About a third of the members at First Church have moved to other areas and probably won't be back.
"I'm 65 years old, and I don't ever think I will see it back like it was," says Ed Blakeslee, disaster relief coordinator for the United Methodist Church's Mississippi Annual (regional) Conference.
Warehouses planned
On Highway 49, at a United Methodist Committee on Relief warehouse, several tractor-trailers unload supplies for the relief effort each week. If it's a hot commodity - building materials such as Sheetrock, shingles or insulation, for example - it's gone in a matter of hours. The warehouse also has a food pantry and space to store heavy equipment.
So far it's the only warehouse in the area, but Blakeslee says the plan is to build three more of these multipurpose buildings, one for each of the conference's four damage zones in southern Mississippi. It will take $200,000 to $300,000 to accomplish that goal.
"The government was not ready for this storm," Blakeslee says. "And I mean all of them: local, state and federal. The organization that stepped forward was the church. Faith-based organizations didn't have a plan; they just did what needed to be done."
Just south of the warehouse at Gateway United Methodist Church, about 10 miles inland, work teams rotate in and out each week. It's become a command post and housing center for volunteer workers. United Methodist work teams crowd just about every inch of free space at Gautier United Methodist Church, just a mile from the coast, where the Family Life Center and several Sunday school classrooms have been turned into living space. Teams are fed three meals a day and sleep on cots, with fabric hung from PVC pipe providing a small level of privacy. No one complains.
Pastor Ron Stanley has been at Gautier for nine years and says he wished his seminary had offered "Katrina 101." "I've learned to roll with the punches," he says. "I grew up on a farm and was able to do just about everything."
Working together
The Mississippi Conference has received thousands of workers since Katrina struck. It has worked to support the local churches, which are providing space for the workers. The conference also has helped provide food, water, housing and other resources, and it has scheduled reconstruction efforts. Churches that were still standing are providing worship space for those that were destroyed, sometimes with a different congregation in each corner of the sanctuary.

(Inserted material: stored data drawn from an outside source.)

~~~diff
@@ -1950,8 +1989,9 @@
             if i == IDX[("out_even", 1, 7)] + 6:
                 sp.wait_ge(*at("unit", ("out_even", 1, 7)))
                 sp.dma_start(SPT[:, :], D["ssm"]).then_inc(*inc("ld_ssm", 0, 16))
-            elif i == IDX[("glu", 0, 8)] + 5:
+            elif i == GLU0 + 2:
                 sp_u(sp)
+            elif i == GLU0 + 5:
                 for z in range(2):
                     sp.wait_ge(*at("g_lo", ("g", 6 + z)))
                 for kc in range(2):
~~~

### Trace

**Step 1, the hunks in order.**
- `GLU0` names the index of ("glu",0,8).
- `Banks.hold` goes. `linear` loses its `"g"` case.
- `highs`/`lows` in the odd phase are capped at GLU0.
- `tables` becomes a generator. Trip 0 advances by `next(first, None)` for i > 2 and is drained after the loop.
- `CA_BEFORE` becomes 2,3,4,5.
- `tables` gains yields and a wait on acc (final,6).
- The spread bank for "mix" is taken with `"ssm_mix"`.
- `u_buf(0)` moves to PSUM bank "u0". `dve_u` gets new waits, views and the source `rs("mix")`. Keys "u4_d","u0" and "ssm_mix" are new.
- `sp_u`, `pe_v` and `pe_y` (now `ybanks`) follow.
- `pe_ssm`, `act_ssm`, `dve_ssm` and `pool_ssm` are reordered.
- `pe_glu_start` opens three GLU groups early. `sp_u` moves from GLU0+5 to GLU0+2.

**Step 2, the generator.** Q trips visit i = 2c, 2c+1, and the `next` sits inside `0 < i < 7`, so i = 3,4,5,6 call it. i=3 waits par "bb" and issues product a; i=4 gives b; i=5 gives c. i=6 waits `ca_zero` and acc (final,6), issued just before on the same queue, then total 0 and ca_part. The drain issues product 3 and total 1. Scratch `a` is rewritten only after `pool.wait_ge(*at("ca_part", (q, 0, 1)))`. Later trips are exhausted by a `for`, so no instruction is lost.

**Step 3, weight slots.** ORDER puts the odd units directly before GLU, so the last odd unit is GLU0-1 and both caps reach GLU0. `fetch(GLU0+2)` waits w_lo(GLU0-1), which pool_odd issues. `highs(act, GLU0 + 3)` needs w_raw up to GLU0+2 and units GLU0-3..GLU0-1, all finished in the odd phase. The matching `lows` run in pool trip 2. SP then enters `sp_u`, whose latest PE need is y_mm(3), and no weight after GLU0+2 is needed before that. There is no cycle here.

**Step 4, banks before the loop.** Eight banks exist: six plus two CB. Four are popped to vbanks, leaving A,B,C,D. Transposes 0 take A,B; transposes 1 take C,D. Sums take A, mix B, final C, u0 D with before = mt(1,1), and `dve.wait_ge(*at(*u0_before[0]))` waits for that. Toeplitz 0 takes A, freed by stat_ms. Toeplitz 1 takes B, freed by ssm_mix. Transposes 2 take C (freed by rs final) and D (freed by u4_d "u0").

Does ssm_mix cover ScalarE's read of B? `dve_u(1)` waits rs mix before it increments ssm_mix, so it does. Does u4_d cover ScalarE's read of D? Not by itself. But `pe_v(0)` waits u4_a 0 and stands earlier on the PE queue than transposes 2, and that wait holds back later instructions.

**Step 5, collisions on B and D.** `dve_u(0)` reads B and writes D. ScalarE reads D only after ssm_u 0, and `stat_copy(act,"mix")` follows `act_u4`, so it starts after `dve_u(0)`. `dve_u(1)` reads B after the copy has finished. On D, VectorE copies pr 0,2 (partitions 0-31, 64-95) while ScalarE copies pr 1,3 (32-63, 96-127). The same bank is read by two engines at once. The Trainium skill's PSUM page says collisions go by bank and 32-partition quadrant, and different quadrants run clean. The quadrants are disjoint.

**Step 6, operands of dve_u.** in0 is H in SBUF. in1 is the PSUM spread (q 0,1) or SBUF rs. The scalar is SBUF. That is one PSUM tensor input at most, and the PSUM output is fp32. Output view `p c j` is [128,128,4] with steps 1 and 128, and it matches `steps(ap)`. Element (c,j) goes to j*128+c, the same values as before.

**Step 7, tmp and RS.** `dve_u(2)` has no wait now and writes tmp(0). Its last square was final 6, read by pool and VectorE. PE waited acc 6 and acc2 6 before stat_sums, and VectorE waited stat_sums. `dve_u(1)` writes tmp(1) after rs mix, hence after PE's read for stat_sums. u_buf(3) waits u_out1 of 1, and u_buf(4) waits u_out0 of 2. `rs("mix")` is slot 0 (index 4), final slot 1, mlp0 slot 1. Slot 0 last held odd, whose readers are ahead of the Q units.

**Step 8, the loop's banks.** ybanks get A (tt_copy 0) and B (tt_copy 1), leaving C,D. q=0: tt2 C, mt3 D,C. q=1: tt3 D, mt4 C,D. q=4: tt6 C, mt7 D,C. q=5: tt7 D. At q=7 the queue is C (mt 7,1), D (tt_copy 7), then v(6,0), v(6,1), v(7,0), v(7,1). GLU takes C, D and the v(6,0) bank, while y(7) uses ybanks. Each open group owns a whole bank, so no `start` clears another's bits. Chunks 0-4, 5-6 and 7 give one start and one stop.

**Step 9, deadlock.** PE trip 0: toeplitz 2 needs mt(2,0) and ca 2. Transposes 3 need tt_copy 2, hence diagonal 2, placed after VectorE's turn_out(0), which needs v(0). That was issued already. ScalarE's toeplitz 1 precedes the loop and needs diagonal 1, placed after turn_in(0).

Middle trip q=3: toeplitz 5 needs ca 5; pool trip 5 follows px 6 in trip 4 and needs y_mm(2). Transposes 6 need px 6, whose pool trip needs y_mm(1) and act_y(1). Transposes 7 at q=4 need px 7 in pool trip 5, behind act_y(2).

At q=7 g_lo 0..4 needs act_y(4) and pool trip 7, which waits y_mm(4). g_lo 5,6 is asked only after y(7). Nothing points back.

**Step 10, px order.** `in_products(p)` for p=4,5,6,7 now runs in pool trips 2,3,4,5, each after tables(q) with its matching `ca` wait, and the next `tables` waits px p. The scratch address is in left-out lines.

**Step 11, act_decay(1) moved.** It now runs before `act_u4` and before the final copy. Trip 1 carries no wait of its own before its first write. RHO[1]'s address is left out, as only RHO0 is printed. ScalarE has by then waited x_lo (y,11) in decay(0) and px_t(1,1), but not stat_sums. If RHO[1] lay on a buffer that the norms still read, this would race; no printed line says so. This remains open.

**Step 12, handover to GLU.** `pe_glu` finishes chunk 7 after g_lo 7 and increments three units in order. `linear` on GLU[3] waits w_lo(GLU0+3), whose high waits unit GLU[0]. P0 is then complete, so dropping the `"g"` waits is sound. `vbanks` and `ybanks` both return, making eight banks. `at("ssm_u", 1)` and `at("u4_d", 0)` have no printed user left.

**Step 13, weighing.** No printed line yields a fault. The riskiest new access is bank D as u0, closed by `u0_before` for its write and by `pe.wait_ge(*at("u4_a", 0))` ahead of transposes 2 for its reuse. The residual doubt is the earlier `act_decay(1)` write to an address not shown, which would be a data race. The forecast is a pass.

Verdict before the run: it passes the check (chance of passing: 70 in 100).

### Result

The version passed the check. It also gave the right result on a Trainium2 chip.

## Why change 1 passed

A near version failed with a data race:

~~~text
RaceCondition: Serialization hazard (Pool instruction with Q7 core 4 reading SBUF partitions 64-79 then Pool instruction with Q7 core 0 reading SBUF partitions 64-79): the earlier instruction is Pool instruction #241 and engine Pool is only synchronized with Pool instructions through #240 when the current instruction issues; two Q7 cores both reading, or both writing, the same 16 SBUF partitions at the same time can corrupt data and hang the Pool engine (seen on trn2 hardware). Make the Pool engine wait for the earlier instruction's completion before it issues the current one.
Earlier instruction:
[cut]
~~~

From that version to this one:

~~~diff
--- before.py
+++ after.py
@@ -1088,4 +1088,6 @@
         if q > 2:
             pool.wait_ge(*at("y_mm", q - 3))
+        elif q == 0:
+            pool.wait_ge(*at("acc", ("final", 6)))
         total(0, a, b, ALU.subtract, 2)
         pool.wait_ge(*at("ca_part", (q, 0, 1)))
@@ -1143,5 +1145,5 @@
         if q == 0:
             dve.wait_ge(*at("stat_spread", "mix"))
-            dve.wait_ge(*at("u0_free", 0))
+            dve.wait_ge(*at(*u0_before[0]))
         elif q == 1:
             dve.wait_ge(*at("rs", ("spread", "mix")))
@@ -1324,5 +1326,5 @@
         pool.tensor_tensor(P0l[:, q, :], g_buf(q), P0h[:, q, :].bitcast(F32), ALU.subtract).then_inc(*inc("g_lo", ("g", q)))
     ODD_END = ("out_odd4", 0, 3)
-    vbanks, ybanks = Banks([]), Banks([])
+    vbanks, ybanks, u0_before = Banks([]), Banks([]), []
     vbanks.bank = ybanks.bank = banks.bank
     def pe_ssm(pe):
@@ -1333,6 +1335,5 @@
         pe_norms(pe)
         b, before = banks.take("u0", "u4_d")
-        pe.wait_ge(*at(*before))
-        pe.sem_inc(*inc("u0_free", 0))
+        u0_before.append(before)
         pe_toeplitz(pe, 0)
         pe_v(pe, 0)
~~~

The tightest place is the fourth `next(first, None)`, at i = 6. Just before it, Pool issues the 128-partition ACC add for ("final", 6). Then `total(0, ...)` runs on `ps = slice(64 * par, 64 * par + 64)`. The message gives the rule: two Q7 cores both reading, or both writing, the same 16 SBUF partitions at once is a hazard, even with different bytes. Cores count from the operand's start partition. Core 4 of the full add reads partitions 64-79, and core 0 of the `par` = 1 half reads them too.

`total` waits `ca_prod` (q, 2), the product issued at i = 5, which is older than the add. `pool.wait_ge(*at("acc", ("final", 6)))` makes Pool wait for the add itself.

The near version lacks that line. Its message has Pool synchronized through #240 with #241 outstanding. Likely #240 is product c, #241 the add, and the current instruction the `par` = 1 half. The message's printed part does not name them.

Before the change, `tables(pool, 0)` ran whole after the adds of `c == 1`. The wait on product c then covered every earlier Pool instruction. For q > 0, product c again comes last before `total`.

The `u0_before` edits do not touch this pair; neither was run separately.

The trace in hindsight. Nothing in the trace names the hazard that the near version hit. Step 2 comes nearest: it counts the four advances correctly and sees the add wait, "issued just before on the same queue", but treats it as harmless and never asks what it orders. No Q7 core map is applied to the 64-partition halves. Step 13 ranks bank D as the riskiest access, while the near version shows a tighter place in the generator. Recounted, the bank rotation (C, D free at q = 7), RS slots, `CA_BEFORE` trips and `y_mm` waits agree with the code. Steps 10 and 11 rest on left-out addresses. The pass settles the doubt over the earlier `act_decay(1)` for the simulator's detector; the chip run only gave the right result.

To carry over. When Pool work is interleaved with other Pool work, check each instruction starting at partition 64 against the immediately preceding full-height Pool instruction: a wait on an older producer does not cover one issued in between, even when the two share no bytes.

Few street signs remain, having been blown or washed away. People have created hand-lettered signs for key intersections, but otherwise locals need to guide work teams out or they'll get hopelessly lost.
In the houses, crews first rip out everything because the mold is so bad. Once down to the framing, the walls, floors and ceilings are reconstructed, and then paint and carpet are added. Unskilled workers are assigned to "clean up," a nice way of saying "mucking out" the destroyed homes. Skilled workers - carpenters, plumbers, roofers - are needed most.
"It's amazing to see how this storm has affected the local churches," says Robert Sharpe, the Seashore District coordinator for disaster response. "The Catholics, the Baptists and the Methodists are all working together."
Sharp says that while UMCOR is not always the first on the scene, it is always the last, being committed to staying until the job is completed long after other denominations and secular groups have packed up and gone home. "The United Methodist Church will still be shining five years from now, when everyone else has pulled out."
Mississippi Annual Conference Volunteers in Mission will go out to annual conference meetings around the denomination this summer to thank United Methodists for their open hearts. They want to do it in person.
Says Hilliard: "We have a lot of payback to do when all this is over."
*Caldwell is a freelance writer based in High Point, N.C.